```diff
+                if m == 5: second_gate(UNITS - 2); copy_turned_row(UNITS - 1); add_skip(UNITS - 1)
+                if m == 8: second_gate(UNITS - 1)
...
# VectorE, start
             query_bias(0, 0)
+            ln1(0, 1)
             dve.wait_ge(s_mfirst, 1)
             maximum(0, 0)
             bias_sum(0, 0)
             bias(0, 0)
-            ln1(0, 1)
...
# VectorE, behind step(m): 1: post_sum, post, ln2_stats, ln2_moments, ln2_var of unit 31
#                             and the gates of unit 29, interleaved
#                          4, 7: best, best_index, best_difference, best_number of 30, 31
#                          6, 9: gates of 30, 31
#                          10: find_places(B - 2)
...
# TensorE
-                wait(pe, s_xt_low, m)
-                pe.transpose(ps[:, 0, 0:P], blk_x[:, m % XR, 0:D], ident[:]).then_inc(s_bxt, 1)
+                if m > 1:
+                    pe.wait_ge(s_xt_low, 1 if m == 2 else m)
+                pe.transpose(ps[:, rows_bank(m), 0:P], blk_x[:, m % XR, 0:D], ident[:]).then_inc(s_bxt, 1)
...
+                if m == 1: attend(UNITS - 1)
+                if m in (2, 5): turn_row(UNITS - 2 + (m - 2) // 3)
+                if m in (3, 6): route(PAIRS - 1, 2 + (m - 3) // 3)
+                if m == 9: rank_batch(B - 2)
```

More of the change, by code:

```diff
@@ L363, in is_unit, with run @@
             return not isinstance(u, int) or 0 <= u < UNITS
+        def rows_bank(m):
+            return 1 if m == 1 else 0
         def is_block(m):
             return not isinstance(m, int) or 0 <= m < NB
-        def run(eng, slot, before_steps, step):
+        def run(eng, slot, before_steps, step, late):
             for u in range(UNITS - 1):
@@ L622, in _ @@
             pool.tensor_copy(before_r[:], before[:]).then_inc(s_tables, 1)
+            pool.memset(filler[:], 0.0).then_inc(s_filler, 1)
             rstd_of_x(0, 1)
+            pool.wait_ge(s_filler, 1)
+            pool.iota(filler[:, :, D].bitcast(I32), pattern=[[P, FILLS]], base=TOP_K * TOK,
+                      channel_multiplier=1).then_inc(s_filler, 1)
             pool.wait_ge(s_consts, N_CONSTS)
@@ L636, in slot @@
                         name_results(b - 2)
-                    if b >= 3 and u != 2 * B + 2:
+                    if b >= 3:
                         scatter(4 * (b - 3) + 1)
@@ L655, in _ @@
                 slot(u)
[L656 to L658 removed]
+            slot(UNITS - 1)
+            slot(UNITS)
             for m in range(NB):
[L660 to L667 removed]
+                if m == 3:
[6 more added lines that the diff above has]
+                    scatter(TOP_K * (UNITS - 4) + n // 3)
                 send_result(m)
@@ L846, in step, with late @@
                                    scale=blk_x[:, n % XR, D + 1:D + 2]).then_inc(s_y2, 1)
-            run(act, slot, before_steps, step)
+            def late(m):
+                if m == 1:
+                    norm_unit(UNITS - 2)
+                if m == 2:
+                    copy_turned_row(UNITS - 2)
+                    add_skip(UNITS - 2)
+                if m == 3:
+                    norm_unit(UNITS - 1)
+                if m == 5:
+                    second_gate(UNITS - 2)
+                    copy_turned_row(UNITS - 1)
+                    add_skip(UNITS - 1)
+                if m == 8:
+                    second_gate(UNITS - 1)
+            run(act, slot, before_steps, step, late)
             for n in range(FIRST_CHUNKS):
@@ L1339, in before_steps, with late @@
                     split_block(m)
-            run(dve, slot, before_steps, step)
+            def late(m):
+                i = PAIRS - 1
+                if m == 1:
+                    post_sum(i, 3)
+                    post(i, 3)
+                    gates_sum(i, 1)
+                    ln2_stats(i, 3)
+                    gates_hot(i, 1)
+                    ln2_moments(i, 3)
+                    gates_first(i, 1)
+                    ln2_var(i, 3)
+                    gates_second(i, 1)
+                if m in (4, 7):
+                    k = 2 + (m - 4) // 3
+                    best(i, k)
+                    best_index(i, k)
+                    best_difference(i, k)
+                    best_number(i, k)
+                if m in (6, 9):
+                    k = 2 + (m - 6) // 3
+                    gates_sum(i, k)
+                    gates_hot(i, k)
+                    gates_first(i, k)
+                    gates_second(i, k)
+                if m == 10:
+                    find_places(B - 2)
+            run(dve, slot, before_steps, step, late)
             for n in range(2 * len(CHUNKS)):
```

··········

▶ _Task to complete_
Return all the data above once more, precisely as given.

▶ _Answer to the problem_
```diff
+                if m == 5: second_gate(UNITS - 2); copy_turned_row(UNITS - 1); add_skip(UNITS - 1)
+                if m == 8: second_gate(UNITS - 1)
...
# VectorE, start
             query_bias(0, 0)
+            ln1(0, 1)
             dve.wait_ge(s_mfirst, 1)
             maximum(0, 0)
             bias_sum(0, 0)
             bias(0, 0)
-            ln1(0, 1)
...
# VectorE, behind step(m): 1: post_sum, post, ln2_stats, ln2_moments, ln2_var of unit 31
#                             and the gates of unit 29, interleaved
#                          4, 7: best, best_index, best_difference, best_number of 30, 31
#                          6, 9: gates of 30, 31
#                          10: find_places(B - 2)
...
# TensorE
-                wait(pe, s_xt_low, m)
-                pe.transpose(ps[:, 0, 0:P], blk_x[:, m % XR, 0:D], ident[:]).then_inc(s_bxt, 1)
+                if m > 1:
+                    pe.wait_ge(s_xt_low, 1 if m == 2 else m)
+                pe.transpose(ps[:, rows_bank(m), 0:P], blk_x[:, m % XR, 0:D], ident[:]).then_inc(s_bxt, 1)
...
+                if m == 1: attend(UNITS - 1)
+                if m in (2, 5): turn_row(UNITS - 2 + (m - 2) // 3)
+                if m in (3, 6): route(PAIRS - 1, 2 + (m - 3) // 3)
+                if m == 9: rank_batch(B - 2)
```

More of the change, by code:

```diff
@@ L363, in is_unit, with run @@
             return not isinstance(u, int) or 0 <= u < UNITS
+        def rows_bank(m):
+            return 1 if m == 1 else 0
         def is_block(m):
             return not isinstance(m, int) or 0 <= m < NB
-        def run(eng, slot, before_steps, step):
+        def run(eng, slot, before_steps, step, late):
             for u in range(UNITS - 1):
@@ L622, in _ @@
             pool.tensor_copy(before_r[:], before[:]).then_inc(s_tables, 1)
+            pool.memset(filler[:], 0.0).then_inc(s_filler, 1)
             rstd_of_x(0, 1)
+            pool.wait_ge(s_filler, 1)
+            pool.iota(filler[:, :, D].bitcast(I32), pattern=[[P, FILLS]], base=TOP_K * TOK,
+                      channel_multiplier=1).then_inc(s_filler, 1)
             pool.wait_ge(s_consts, N_CONSTS)
@@ L636, in slot @@
                         name_results(b - 2)
-                    if b >= 3 and u != 2 * B + 2:
+                    if b >= 3:
                         scatter(4 * (b - 3) + 1)
@@ L655, in _ @@
                 slot(u)
[L656 to L658 removed]
+            slot(UNITS - 1)
+            slot(UNITS)
             for m in range(NB):
[L660 to L667 removed]
+                if m == 3:
[6 more added lines that the diff above has]
+                    scatter(TOP_K * (UNITS - 4) + n // 3)
                 send_result(m)
@@ L846, in step, with late @@
                                    scale=blk_x[:, n % XR, D + 1:D + 2]).then_inc(s_y2, 1)
-            run(act, slot, before_steps, step)
+            def late(m):
+                if m == 1:
+                    norm_unit(UNITS - 2)
+                if m == 2:
+                    copy_turned_row(UNITS - 2)
+                    add_skip(UNITS - 2)
+                if m == 3:
+                    norm_unit(UNITS - 1)
+                if m == 5:
+                    second_gate(UNITS - 2)
+                    copy_turned_row(UNITS - 1)
+                    add_skip(UNITS - 1)
+                if m == 8:
+                    second_gate(UNITS - 1)
+            run(act, slot, before_steps, step, late)
             for n in range(FIRST_CHUNKS):
@@ L1339, in before_steps, with late @@
                     split_block(m)
-            run(dve, slot, before_steps, step)
+            def late(m):
+                i = PAIRS - 1
+                if m == 1:
+                    post_sum(i, 3)
+                    post(i, 3)
+                    gates_sum(i, 1)
+                    ln2_stats(i, 3)
+                    gates_hot(i, 1)
+                    ln2_moments(i, 3)
+                    gates_first(i, 1)
+                    ln2_var(i, 3)
+                    gates_second(i, 1)
+                if m in (4, 7):
+                    k = 2 + (m - 4) // 3
+                    best(i, k)
+                    best_index(i, k)
+                    best_difference(i, k)
+                    best_number(i, k)
+                if m in (6, 9):
+                    k = 2 + (m - 6) // 3
+                    gates_sum(i, k)
+                    gates_hot(i, k)
+                    gates_first(i, k)
+                    gates_second(i, k)
+                if m == 10:
+                    find_places(B - 2)
+            run(dve, slot, before_steps, step, late)
             for n in range(2 * len(CHUNKS)):
```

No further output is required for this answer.